(Extracted records)

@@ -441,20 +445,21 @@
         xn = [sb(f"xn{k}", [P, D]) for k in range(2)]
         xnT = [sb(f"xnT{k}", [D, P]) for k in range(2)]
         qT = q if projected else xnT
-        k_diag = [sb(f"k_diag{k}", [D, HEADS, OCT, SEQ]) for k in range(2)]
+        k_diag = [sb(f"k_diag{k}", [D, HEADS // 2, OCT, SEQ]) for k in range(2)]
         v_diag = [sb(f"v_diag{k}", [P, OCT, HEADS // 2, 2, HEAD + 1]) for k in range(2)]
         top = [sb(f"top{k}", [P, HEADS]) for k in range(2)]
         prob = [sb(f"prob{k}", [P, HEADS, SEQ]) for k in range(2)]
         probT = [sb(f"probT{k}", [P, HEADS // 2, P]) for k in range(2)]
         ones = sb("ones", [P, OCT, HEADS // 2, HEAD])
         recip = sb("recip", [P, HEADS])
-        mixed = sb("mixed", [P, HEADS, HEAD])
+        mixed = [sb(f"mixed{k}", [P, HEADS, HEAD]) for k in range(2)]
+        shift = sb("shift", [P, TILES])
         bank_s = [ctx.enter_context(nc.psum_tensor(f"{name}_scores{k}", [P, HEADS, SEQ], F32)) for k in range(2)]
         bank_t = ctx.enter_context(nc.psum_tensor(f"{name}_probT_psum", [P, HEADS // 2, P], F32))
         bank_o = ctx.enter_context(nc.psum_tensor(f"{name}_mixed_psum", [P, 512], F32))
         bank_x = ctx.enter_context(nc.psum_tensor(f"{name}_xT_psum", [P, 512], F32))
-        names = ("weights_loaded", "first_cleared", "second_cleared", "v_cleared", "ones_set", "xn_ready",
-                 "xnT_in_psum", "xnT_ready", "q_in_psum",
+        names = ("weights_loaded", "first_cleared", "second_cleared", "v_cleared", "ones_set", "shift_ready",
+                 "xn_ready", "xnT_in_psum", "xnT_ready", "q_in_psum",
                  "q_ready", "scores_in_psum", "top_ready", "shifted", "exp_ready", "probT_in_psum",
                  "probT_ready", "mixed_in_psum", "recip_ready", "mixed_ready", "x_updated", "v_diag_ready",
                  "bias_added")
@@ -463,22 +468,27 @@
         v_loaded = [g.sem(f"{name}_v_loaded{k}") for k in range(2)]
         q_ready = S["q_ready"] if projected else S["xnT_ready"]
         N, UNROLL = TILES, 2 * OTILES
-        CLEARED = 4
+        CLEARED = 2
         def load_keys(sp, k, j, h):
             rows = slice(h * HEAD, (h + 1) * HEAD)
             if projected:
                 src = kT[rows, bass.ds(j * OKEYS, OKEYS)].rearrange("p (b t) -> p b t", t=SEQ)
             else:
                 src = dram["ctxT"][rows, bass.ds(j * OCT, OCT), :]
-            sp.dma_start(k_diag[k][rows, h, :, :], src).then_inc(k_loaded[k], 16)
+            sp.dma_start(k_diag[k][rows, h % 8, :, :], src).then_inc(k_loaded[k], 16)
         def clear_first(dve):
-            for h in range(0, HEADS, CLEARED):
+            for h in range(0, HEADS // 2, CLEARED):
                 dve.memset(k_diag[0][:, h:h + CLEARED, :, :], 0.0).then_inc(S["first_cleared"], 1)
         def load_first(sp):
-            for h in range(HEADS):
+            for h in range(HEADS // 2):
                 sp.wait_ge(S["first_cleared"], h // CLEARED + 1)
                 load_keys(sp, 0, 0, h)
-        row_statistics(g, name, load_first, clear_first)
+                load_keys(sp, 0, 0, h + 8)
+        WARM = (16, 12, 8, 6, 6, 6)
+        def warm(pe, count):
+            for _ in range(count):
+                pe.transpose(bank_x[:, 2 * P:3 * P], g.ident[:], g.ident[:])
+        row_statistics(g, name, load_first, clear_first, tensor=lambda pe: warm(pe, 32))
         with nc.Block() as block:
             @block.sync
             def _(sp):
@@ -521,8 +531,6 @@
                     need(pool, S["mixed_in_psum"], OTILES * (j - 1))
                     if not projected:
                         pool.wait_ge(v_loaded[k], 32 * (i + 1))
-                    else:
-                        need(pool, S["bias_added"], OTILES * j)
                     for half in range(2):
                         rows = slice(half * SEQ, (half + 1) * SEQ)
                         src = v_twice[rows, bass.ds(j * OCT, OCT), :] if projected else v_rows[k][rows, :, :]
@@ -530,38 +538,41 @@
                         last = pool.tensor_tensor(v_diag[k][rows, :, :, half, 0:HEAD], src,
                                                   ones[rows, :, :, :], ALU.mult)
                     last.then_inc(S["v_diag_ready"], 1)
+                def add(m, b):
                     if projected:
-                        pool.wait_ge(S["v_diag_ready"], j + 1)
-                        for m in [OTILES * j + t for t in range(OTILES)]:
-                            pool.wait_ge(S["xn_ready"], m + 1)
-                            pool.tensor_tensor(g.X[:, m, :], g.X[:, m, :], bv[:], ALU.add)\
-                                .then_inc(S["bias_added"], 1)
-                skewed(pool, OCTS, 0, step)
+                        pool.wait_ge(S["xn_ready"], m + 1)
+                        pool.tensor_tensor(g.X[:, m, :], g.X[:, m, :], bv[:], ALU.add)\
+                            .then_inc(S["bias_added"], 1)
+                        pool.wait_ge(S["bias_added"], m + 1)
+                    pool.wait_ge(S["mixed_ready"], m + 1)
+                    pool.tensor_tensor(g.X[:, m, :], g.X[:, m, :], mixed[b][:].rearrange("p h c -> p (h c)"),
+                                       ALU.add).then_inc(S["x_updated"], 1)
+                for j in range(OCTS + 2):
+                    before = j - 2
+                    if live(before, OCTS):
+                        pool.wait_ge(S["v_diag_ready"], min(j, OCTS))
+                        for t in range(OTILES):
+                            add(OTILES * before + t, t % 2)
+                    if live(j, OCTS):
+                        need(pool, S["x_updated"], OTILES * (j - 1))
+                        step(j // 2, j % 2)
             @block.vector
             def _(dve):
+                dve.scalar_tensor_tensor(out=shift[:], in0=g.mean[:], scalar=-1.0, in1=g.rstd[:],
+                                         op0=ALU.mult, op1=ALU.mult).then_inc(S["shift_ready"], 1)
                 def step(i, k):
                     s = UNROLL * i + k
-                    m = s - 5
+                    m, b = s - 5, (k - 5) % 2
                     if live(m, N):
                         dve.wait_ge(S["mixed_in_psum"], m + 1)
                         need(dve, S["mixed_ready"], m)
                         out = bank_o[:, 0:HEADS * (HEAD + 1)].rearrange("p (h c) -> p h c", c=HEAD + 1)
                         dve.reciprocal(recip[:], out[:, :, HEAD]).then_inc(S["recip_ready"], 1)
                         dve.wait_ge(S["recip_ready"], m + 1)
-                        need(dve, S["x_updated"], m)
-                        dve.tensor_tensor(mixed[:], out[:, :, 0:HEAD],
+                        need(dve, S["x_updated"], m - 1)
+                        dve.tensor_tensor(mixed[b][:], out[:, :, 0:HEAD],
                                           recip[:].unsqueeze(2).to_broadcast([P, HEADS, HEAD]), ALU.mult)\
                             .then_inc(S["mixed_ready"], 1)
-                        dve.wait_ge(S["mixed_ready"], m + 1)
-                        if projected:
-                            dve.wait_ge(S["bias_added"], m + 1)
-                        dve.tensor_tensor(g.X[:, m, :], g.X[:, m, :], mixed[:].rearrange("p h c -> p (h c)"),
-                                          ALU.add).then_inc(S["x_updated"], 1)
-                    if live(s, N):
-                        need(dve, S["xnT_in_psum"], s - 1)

Task description
Exactly reproduce every line found in the records.

Output
@@ -441,20 +445,21 @@
         xn = [sb(f"xn{k}", [P, D]) for k in range(2)]
         xnT = [sb(f"xnT{k}", [D, P]) for k in range(2)]
         qT = q if projected else xnT
-        k_diag = [sb(f"k_diag{k}", [D, HEADS, OCT, SEQ]) for k in range(2)]
+        k_diag = [sb(f"k_diag{k}", [D, HEADS // 2, OCT, SEQ]) for k in range(2)]
         v_diag = [sb(f"v_diag{k}", [P, OCT, HEADS // 2, 2, HEAD + 1]) for k in range(2)]
         top = [sb(f"top{k}", [P, HEADS]) for k in range(2)]
         prob = [sb(f"prob{k}", [P, HEADS, SEQ]) for k in range(2)]
         probT = [sb(f"probT{k}", [P, HEADS // 2, P]) for k in range(2)]
         ones = sb("ones", [P, OCT, HEADS // 2, HEAD])
         recip = sb("recip", [P, HEADS])
-        mixed = sb("mixed", [P, HEADS, HEAD])
+        mixed = [sb(f"mixed{k}", [P, HEADS, HEAD]) for k in range(2)]
+        shift = sb("shift", [P, TILES])
         bank_s = [ctx.enter_context(nc.psum_tensor(f"{name}_scores{k}", [P, HEADS, SEQ], F32)) for k in range(2)]
         bank_t = ctx.enter_context(nc.psum_tensor(f"{name}_probT_psum", [P, HEADS // 2, P], F32))
         bank_o = ctx.enter_context(nc.psum_tensor(f"{name}_mixed_psum", [P, 512], F32))
         bank_x = ctx.enter_context(nc.psum_tensor(f"{name}_xT_psum", [P, 512], F32))
-        names = ("weights_loaded", "first_cleared", "second_cleared", "v_cleared", "ones_set", "xn_ready",
-                 "xnT_in_psum", "xnT_ready", "q_in_psum",
+        names = ("weights_loaded", "first_cleared", "second_cleared", "v_cleared", "ones_set", "shift_ready",
+                 "xn_ready", "xnT_in_psum", "xnT_ready", "q_in_psum",
                  "q_ready", "scores_in_psum", "top_ready", "shifted", "exp_ready", "probT_in_psum",
                  "probT_ready", "mixed_in_psum", "recip_ready", "mixed_ready", "x_updated", "v_diag_ready",
                  "bias_added")
@@ -463,22 +468,27 @@
         v_loaded = [g.sem(f"{name}_v_loaded{k}") for k in range(2)]
         q_ready = S["q_ready"] if projected else S["xnT_ready"]
         N, UNROLL = TILES, 2 * OTILES
-        CLEARED = 4
+        CLEARED = 2
         def load_keys(sp, k, j, h):
             rows = slice(h * HEAD, (h + 1) * HEAD)
             if projected:
                 src = kT[rows, bass.ds(j * OKEYS, OKEYS)].rearrange("p (b t) -> p b t", t=SEQ)
             else:
                 src = dram["ctxT"][rows, bass.ds(j * OCT, OCT), :]
-            sp.dma_start(k_diag[k][rows, h, :, :], src).then_inc(k_loaded[k], 16)
+            sp.dma_start(k_diag[k][rows, h % 8, :, :], src).then_inc(k_loaded[k], 16)
         def clear_first(dve):
-            for h in range(0, HEADS, CLEARED):
+            for h in range(0, HEADS // 2, CLEARED):
                 dve.memset(k_diag[0][:, h:h + CLEARED, :, :], 0.0).then_inc(S["first_cleared"], 1)
         def load_first(sp):
-            for h in range(HEADS):
+            for h in range(HEADS // 2):
                 sp.wait_ge(S["first_cleared"], h // CLEARED + 1)
                 load_keys(sp, 0, 0, h)
-        row_statistics(g, name, load_first, clear_first)
+                load_keys(sp, 0, 0, h + 8)
+        WARM = (16, 12, 8, 6, 6, 6)
+        def warm(pe, count):
+            for _ in range(count):
+                pe.transpose(bank_x[:, 2 * P:3 * P], g.ident[:], g.ident[:])
+        row_statistics(g, name, load_first, clear_first, tensor=lambda pe: warm(pe, 32))
         with nc.Block() as block:
             @block.sync
             def _(sp):
@@ -521,8 +531,6 @@
                     need(pool, S["mixed_in_psum"], OTILES * (j - 1))
                     if not projected:
                         pool.wait_ge(v_loaded[k], 32 * (i + 1))
-                    else:
-                        need(pool, S["bias_added"], OTILES * j)
                     for half in range(2):
                         rows = slice(half * SEQ, (half + 1) * SEQ)
                         src = v_twice[rows, bass.ds(j * OCT, OCT), :] if projected else v_rows[k][rows, :, :]
@@ -530,38 +538,41 @@
                         last = pool.tensor_tensor(v_diag[k][rows, :, :, half, 0:HEAD], src,
                                                   ones[rows, :, :, :], ALU.mult)
                     last.then_inc(S["v_diag_ready"], 1)
+                def add(m, b):
                     if projected:
-                        pool.wait_ge(S["v_diag_ready"], j + 1)
-                        for m in [OTILES * j + t for t in range(OTILES)]:
-                            pool.wait_ge(S["xn_ready"], m + 1)
-                            pool.tensor_tensor(g.X[:, m, :], g.X[:, m, :], bv[:], ALU.add)\
-                                .then_inc(S["bias_added"], 1)
-                skewed(pool, OCTS, 0, step)
+                        pool.wait_ge(S["xn_ready"], m + 1)
+                        pool.tensor_tensor(g.X[:, m, :], g.X[:, m, :], bv[:], ALU.add)\
+                            .then_inc(S["bias_added"], 1)
+                        pool.wait_ge(S["bias_added"], m + 1)
+                    pool.wait_ge(S["mixed_ready"], m + 1)
+                    pool.tensor_tensor(g.X[:, m, :], g.X[:, m, :], mixed[b][:].rearrange("p h c -> p (h c)"),
+                                       ALU.add).then_inc(S["x_updated"], 1)
+                for j in range(OCTS + 2):
+                    before = j - 2
+                    if live(before, OCTS):
+                        pool.wait_ge(S["v_diag_ready"], min(j, OCTS))
+                        for t in range(OTILES):
+                            add(OTILES * before + t, t % 2)
+                    if live(j, OCTS):
+                        need(pool, S["x_updated"], OTILES * (j - 1))
+                        step(j // 2, j % 2)
             @block.vector
             def _(dve):
+                dve.scalar_tensor_tensor(out=shift[:], in0=g.mean[:], scalar=-1.0, in1=g.rstd[:],
+                                         op0=ALU.mult, op1=ALU.mult).then_inc(S["shift_ready"], 1)
                 def step(i, k):
                     s = UNROLL * i + k
-                    m = s - 5
+                    m, b = s - 5, (k - 5) % 2
                     if live(m, N):
                         dve.wait_ge(S["mixed_in_psum"], m + 1)
                         need(dve, S["mixed_ready"], m)
                         out = bank_o[:, 0:HEADS * (HEAD + 1)].rearrange("p (h c) -> p h c", c=HEAD + 1)
                         dve.reciprocal(recip[:], out[:, :, HEAD]).then_inc(S["recip_ready"], 1)
                         dve.wait_ge(S["recip_ready"], m + 1)
-                        need(dve, S["x_updated"], m)
-                        dve.tensor_tensor(mixed[:], out[:, :, 0:HEAD],
+                        need(dve, S["x_updated"], m - 1)
+                        dve.tensor_tensor(mixed[b][:], out[:, :, 0:HEAD],
                                           recip[:].unsqueeze(2).to_broadcast([P, HEADS, HEAD]), ALU.mult)\
                             .then_inc(S["mixed_ready"], 1)
-                        dve.wait_ge(S["mixed_ready"], m + 1)
-                        if projected:
-                            dve.wait_ge(S["bias_added"], m + 1)
-                        dve.tensor_tensor(g.X[:, m, :], g.X[:, m, :], mixed[:].rearrange("p h c -> p (h c)"),
-                                          ALU.add).then_inc(S["x_updated"], 1)
-                    if live(s, N):
-                        need(dve, S["xnT_in_psum"], s - 1)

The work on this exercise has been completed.